Москва ищет свое место в Центральной Азии.
После распада СССР Центральная Азия никогда не была серьезным приоритетом российской политики. Даже предложение президента Казахстана Нурсултана Назарбаева о создании Евразийского союза, за которое России по логике следовало бы ухватиться, зависло на долгие 17 лет. Изменение подхода в последние пять лет связано с общим сдвигом мировой политики на юг и восток. Рост Китая, волна исламизма, укрепление региональных держав (Турция, Иран) вывели Центральную Азию из захолустья. Потеря Украины заставила Россию не просто взяться за старую идею Назарбаева, но и наполнить ее именно евразийским содержанием.
Центральноазиатский регион будет все чаще попадать в сводки новостей. Социально-политическая стабильность трещит. Массовое нападение на казармы и оружейные магазины в казахстанском Актобе (менее 300 км от российского Оренбурга) в июне, месяцем раньше беспорядки из-за земельного вопроса — свидетельство качественных изменений. Падение цен на нефть ударило по России и Казахстану, а Киргизия, Узбекистан и Таджикистан зависят от перечислений трудовых мигрантов из этих двух государств. Неопределенность с будущим обсуждается все громче, ни в Астане, ни в Ташкенте нет наследника или механизма преемственности.
У стран региона был опыт и подавления мощных антиправительственных выступлений (Андижан, 2005), и плавной смены жесткой авторитарной власти (Туркмения, 2007), и восстановления управляемости после краха режима (Киргизия 2005, 2010), и даже национального строительства после гражданской войны (Таджикистан). Однако сейчас другой контекст. Многие комментаторы опасаются, что обстановка созрела для тамошней «арабской весны». Как полагают эксперты (Тимофей Бордачев в недавней Валдайской записке), Центральная Азия может оказаться для поклонников халифата, которых выдавливают из Леванта, перспективнее, чем Северная Африка (Ливия), к которой легче стянуть военные силы.
Москва, кажется, озабочена риском дестабилизации с юга, например перетеканием из Афганистана, больше, чем сами столицы региона. Впрочем, как противостоять угрозе, доподлинно неизвестно. ОДКБ (Организация Договора о коллективной безопасности) — военный альянс, нацеленный на защиту от внешнего нападения. Но возможный сценарий кризиса — не массированная атака извне, скорее инфильтрация проповедников и боевиков в случае внутреннего социально-экономического взрыва. Толпы праздношатающейся молодежи в Душанбе или Бишкеке составят критическую массу, которую нужно только воспламенить. Едва ли силы ОДКБ или тем более ВС России займутся подавлением массовых беспорядков в суверенном государстве.
С 2013 года в игре появился новый участник — Китай.
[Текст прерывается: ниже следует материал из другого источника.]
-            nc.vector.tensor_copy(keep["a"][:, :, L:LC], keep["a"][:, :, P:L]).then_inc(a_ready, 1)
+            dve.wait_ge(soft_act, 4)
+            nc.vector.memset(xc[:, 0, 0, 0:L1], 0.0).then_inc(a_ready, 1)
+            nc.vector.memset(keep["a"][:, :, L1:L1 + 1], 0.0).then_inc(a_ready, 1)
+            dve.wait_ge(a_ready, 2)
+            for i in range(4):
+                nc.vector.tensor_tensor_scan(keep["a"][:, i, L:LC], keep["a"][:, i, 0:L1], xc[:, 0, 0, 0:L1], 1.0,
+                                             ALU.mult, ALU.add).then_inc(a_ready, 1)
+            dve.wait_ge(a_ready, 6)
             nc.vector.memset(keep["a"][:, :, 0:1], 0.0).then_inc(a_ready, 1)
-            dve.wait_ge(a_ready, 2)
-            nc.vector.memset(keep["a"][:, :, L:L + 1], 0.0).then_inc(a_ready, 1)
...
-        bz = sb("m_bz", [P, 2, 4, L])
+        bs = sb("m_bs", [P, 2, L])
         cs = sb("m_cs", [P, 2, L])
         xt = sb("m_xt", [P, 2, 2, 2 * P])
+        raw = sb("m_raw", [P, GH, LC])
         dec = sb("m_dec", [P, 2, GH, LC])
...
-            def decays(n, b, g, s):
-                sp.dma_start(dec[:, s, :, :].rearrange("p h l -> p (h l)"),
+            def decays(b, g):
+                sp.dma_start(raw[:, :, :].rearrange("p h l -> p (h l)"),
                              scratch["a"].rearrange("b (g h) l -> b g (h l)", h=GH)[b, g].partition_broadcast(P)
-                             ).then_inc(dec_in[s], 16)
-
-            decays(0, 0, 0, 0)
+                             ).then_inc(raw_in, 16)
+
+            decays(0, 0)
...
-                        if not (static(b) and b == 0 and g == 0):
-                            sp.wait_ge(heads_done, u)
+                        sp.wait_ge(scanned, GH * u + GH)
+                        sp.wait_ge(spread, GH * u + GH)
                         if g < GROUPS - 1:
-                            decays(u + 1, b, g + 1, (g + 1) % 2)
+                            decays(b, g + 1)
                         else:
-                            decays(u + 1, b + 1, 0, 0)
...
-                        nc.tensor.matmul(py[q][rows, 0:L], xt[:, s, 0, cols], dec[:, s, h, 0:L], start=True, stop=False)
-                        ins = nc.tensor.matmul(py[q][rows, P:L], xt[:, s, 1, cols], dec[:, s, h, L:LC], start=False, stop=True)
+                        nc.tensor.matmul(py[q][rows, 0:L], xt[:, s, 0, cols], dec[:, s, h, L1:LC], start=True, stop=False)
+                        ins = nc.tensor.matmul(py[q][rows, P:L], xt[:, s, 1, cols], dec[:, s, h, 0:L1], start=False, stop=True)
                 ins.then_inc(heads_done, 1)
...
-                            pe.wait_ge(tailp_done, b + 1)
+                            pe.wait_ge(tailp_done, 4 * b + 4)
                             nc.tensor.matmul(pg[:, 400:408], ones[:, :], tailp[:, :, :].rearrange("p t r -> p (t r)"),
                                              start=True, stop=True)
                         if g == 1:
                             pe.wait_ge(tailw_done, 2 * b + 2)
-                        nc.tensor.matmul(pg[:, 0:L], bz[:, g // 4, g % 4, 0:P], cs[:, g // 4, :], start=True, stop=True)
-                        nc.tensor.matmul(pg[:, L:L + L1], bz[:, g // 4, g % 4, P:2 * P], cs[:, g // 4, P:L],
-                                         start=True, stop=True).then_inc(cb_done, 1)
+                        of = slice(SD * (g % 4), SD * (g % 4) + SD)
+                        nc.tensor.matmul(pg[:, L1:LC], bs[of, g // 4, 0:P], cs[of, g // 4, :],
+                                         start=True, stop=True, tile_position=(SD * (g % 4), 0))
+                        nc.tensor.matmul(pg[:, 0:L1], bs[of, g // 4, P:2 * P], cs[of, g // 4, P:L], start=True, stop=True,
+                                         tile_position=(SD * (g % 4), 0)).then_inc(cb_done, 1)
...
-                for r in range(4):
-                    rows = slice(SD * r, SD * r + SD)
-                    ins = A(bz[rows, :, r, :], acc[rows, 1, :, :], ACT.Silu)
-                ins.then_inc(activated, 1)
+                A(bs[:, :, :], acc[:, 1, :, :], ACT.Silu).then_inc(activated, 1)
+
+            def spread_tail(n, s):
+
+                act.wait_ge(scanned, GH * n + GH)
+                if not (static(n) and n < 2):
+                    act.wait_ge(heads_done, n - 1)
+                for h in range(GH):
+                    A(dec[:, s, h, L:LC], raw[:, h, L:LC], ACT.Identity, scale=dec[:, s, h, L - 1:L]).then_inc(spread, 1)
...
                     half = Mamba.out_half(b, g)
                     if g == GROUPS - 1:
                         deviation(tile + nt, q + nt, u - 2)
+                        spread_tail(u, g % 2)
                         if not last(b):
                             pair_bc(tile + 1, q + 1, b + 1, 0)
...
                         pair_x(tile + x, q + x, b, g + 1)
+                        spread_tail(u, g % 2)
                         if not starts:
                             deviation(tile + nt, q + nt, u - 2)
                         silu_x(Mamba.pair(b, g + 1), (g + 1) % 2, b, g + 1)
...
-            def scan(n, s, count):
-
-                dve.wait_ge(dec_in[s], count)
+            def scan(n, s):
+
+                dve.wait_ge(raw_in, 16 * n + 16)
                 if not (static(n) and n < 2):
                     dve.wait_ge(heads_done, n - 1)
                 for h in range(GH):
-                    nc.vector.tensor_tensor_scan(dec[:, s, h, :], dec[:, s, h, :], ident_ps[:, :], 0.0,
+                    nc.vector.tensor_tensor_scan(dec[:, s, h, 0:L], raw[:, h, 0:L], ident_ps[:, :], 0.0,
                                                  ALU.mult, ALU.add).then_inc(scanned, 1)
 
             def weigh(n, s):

Инициатива Си Цзиньпина об Экономическом поясе Шелкового пути обещает крупные вложения в региональную инфраструктуру. Но КНР, несмотря на стремительный подъем международной роли, как от огня шарахается от любых мер обеспечения безопасности. Так что альтернативы России в этом плане нет.
Популярное мнение гласит, что Москва и Пекин неизбежно сойдутся в клинче за Центральную Азию. Россия, мол, привыкла видеть ее своим «задним двором» и терпеть рост китайского влияния не будет. Однако, если следовать здравому смыслу, конкурировать не за что. Главная проблема там — отставание в развитии, что генерирует и угрозы. Развитие невозможно без больших инвестиций, инвестиции — без гарантий безопасности. У КНР есть деньги, у России — военно-политический ресурс. Каждое в отдельности не работает, вместе — есть шанс.
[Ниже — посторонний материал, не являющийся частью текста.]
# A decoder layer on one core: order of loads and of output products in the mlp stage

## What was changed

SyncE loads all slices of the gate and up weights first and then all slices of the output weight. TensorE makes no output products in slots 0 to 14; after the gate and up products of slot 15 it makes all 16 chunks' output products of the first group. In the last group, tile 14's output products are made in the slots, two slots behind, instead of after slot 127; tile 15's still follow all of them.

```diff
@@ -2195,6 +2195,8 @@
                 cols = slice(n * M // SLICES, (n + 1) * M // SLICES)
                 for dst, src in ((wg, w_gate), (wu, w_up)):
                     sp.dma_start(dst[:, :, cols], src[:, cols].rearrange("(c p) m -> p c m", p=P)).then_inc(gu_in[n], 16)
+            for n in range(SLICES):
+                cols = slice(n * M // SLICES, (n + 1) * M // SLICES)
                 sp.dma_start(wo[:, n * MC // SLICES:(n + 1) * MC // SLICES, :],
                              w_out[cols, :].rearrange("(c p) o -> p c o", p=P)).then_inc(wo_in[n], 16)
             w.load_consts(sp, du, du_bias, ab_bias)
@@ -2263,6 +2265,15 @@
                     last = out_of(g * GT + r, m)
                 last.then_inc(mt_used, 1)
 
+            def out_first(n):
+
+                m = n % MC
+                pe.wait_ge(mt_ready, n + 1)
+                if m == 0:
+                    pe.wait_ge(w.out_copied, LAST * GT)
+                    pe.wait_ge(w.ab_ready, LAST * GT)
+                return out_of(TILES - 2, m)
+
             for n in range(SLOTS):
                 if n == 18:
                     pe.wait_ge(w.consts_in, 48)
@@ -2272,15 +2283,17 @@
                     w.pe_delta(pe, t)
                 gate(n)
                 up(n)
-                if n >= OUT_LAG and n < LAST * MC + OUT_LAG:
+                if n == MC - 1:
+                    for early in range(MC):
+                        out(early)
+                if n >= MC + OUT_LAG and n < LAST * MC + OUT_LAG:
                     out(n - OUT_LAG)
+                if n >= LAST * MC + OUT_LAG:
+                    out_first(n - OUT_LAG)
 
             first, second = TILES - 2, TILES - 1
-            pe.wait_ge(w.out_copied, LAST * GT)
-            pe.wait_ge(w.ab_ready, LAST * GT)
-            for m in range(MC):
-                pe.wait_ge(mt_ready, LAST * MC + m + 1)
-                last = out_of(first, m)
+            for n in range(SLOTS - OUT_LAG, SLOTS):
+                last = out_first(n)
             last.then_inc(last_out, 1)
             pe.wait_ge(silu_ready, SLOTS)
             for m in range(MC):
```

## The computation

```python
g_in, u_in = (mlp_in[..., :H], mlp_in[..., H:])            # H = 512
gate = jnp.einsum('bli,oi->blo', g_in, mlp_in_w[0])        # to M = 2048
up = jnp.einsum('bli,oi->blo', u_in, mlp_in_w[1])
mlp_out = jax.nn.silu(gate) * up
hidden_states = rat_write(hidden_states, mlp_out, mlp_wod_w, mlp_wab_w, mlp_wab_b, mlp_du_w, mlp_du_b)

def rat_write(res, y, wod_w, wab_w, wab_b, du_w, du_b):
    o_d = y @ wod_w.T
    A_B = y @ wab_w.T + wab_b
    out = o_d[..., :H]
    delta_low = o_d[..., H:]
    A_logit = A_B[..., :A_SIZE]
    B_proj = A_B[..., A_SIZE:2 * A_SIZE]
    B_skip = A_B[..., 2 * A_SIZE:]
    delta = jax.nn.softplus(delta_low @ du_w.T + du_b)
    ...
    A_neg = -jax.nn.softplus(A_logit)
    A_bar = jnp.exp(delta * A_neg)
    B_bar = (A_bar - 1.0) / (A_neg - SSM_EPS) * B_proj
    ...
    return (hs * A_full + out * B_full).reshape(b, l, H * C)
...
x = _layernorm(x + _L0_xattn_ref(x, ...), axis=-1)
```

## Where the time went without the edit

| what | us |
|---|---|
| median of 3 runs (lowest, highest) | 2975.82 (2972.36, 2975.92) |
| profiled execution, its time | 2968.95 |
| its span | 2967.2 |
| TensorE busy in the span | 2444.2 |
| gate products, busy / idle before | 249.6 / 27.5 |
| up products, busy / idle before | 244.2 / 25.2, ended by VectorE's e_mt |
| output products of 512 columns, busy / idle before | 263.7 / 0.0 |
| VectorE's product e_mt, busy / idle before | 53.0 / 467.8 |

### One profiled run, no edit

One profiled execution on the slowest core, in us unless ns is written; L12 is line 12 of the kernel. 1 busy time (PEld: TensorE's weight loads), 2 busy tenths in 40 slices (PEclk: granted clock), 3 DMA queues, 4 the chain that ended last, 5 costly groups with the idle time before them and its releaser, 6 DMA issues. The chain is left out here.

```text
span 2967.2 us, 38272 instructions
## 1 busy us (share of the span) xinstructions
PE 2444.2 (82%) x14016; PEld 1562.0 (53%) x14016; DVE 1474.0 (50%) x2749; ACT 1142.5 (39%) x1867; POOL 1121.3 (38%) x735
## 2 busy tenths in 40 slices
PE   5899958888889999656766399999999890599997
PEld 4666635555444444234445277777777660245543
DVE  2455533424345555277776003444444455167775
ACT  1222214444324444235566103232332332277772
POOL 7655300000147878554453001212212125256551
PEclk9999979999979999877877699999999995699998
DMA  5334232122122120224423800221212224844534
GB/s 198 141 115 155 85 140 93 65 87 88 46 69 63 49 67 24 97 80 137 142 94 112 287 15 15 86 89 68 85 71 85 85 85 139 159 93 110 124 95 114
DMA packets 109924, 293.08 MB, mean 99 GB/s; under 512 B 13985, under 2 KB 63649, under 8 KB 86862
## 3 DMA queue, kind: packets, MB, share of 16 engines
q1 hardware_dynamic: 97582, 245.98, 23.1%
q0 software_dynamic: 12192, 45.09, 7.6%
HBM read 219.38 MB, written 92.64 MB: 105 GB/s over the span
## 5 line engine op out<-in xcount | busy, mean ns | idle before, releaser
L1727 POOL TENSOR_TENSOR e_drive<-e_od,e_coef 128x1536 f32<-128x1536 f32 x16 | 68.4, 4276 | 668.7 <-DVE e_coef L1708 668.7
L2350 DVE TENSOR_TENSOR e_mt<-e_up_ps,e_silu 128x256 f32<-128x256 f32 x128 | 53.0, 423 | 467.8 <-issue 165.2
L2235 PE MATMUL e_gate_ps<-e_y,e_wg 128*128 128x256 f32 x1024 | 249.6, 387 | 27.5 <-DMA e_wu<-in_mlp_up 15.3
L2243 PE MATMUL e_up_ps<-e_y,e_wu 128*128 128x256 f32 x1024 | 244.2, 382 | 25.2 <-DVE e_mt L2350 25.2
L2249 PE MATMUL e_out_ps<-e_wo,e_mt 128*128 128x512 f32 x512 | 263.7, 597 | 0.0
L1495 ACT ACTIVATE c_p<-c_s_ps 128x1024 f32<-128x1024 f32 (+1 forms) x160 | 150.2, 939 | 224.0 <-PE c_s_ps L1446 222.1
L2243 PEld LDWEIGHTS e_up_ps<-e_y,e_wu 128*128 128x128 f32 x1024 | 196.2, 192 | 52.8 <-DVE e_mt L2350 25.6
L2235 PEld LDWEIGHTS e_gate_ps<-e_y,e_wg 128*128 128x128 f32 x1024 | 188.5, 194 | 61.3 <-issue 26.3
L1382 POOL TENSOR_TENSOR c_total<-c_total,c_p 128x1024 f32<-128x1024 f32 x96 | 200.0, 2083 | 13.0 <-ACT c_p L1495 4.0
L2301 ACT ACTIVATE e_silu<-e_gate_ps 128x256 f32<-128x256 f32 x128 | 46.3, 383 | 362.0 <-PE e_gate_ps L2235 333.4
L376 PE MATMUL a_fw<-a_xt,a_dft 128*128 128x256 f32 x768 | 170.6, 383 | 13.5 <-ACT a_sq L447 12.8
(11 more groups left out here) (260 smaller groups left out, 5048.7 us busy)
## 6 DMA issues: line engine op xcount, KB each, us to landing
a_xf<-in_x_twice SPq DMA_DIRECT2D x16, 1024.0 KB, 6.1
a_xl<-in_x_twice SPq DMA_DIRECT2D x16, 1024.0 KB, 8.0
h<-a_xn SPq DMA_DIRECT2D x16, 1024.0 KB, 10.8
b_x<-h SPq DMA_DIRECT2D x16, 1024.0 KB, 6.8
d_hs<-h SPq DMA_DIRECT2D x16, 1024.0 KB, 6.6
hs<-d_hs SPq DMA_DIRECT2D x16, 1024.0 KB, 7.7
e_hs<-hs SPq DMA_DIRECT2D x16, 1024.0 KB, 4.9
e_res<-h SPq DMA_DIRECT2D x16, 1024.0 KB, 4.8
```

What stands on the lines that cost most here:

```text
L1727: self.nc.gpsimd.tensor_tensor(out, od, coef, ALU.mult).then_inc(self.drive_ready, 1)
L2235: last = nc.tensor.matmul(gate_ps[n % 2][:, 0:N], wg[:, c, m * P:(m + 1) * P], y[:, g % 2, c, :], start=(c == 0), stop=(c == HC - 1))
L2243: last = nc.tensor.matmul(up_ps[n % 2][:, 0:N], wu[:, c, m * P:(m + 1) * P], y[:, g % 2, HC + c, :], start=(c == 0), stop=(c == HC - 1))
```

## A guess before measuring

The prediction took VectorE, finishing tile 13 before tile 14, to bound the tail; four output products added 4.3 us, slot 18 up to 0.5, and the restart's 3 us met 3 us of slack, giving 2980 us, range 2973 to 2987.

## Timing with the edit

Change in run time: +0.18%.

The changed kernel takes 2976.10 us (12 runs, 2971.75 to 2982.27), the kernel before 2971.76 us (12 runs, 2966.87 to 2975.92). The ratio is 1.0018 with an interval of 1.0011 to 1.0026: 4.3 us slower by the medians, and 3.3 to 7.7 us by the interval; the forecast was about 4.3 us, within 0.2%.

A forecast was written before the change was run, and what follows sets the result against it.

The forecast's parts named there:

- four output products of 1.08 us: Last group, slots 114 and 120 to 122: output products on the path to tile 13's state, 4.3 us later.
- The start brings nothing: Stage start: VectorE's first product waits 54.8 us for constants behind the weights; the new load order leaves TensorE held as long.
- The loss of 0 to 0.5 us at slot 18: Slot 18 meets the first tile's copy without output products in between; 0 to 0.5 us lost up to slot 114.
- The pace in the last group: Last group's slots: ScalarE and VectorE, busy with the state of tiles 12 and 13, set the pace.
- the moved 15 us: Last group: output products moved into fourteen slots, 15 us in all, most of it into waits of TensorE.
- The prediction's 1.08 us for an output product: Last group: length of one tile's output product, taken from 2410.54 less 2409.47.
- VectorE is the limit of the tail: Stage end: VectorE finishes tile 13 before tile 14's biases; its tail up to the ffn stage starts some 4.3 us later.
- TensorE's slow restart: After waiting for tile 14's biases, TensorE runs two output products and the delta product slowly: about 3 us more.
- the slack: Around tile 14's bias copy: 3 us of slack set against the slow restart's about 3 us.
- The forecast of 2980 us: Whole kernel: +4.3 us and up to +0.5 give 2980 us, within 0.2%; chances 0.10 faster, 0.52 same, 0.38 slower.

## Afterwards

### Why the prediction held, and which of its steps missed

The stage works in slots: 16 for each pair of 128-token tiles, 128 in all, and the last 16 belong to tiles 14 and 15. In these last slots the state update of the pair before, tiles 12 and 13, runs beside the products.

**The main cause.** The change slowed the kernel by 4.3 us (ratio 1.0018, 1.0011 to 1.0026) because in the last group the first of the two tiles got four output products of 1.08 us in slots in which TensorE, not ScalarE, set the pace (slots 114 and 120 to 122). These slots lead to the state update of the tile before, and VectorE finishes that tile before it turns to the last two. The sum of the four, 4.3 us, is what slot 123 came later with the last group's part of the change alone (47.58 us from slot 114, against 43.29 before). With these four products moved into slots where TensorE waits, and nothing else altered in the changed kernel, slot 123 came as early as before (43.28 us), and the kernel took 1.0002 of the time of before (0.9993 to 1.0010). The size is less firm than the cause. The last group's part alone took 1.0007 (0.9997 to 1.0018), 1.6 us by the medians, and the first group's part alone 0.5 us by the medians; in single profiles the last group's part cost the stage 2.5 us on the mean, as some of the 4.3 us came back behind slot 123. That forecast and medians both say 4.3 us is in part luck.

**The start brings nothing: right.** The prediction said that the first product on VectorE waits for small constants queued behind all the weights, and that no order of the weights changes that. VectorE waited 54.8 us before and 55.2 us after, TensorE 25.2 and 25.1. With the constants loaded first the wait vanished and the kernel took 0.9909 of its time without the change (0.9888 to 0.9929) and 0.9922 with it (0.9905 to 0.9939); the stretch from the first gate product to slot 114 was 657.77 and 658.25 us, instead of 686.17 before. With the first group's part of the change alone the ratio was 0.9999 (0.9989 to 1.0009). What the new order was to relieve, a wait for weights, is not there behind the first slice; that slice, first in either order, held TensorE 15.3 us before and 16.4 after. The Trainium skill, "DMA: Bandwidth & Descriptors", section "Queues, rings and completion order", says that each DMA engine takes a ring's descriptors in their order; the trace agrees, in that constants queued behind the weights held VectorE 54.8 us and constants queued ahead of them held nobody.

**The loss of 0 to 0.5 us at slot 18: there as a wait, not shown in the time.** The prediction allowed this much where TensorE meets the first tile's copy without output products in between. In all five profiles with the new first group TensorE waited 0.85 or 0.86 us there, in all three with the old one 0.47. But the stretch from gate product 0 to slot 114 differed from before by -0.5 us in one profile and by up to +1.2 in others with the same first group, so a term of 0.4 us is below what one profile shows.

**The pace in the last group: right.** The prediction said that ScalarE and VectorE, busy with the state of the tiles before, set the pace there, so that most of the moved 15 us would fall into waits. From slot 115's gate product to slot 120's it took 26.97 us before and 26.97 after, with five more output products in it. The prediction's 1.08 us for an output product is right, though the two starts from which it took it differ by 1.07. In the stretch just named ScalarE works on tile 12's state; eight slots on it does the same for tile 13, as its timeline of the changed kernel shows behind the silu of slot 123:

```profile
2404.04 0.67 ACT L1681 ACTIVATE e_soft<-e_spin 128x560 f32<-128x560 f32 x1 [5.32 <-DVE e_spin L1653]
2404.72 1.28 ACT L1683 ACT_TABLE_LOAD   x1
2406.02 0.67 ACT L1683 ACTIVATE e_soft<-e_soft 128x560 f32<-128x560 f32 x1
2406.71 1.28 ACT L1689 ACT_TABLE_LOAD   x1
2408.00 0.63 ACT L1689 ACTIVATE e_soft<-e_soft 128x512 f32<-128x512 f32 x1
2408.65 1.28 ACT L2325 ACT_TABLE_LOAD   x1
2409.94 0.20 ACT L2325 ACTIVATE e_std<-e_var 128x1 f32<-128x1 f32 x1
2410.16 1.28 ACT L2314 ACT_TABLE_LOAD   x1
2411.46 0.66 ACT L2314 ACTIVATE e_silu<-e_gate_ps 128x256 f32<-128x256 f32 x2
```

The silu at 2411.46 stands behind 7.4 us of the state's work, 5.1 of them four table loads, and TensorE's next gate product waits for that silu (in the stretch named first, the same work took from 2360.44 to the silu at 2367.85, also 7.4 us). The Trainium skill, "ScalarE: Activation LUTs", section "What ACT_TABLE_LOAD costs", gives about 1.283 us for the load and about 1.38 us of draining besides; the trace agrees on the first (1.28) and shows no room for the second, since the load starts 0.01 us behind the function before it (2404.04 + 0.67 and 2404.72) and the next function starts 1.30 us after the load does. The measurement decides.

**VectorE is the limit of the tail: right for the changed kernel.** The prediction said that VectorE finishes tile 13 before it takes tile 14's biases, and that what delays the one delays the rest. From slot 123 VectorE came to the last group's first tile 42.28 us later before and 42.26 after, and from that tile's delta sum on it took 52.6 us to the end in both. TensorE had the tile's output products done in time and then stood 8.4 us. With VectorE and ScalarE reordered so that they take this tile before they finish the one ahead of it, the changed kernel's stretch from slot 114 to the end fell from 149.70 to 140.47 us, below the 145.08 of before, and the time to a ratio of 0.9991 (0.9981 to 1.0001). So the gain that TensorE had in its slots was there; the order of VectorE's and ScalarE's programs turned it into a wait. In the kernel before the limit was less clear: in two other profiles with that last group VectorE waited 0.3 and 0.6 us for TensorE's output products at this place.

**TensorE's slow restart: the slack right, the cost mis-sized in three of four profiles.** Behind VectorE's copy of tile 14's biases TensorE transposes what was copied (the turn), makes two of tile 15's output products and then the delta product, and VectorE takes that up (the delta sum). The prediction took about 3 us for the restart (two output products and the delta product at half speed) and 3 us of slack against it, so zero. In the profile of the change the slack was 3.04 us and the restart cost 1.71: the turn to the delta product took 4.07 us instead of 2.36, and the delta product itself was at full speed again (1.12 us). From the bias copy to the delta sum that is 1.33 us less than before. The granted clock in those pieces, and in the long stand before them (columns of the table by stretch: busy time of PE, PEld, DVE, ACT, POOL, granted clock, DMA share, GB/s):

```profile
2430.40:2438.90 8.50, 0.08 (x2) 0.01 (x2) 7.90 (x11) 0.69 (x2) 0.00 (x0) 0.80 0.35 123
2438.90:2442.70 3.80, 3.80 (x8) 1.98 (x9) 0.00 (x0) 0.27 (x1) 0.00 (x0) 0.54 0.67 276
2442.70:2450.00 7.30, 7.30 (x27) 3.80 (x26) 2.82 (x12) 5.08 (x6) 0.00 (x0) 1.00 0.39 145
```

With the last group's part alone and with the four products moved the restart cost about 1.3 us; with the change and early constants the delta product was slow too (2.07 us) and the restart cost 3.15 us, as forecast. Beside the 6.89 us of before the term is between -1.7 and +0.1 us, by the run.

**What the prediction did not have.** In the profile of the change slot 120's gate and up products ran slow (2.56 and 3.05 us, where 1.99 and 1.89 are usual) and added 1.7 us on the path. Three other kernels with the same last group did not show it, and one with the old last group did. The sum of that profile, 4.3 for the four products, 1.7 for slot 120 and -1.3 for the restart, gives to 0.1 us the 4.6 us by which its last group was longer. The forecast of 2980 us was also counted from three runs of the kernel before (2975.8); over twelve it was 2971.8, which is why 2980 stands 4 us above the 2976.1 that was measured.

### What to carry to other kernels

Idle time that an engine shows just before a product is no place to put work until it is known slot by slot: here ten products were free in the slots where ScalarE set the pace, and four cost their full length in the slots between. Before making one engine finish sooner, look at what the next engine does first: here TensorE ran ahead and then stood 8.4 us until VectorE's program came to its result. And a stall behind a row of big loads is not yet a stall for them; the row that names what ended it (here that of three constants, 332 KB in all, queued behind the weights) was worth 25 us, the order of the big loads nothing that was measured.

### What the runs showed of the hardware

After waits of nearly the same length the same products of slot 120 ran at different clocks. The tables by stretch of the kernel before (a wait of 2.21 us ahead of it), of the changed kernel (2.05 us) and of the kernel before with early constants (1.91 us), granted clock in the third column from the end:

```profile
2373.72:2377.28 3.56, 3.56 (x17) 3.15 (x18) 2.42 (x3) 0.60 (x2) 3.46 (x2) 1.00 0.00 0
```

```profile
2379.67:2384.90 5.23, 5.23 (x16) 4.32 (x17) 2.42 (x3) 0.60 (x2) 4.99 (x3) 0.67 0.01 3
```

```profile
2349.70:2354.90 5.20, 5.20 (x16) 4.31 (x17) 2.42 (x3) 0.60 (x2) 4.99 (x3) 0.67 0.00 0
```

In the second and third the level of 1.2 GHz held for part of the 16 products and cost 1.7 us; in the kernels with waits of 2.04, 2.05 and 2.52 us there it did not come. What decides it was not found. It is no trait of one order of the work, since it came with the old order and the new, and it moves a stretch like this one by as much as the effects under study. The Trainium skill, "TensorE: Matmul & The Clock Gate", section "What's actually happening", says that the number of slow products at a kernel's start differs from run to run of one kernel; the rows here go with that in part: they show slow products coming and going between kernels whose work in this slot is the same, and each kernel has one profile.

Центральная Азия — полигон, на котором Москва может опробовать модель поведения, которая больше соответствует устройству современного мира. Россия привыкла к имперскому варианту — эксклюзивный контроль и недопущение присутствия других великих держав. Однако во взаимозависимом мире переплетающихся группировок эксклюзивность непродуктивна. Крупные страны стремятся разделить ответственность, малые — воспользоваться наибольшим количеством возможностей. С Западом взаимопонимание у России не задалось, с Китаем пока еще нет негативного опыта, зато есть большой интерес договориться. Центральная Азия — самый естественный предмет для этого.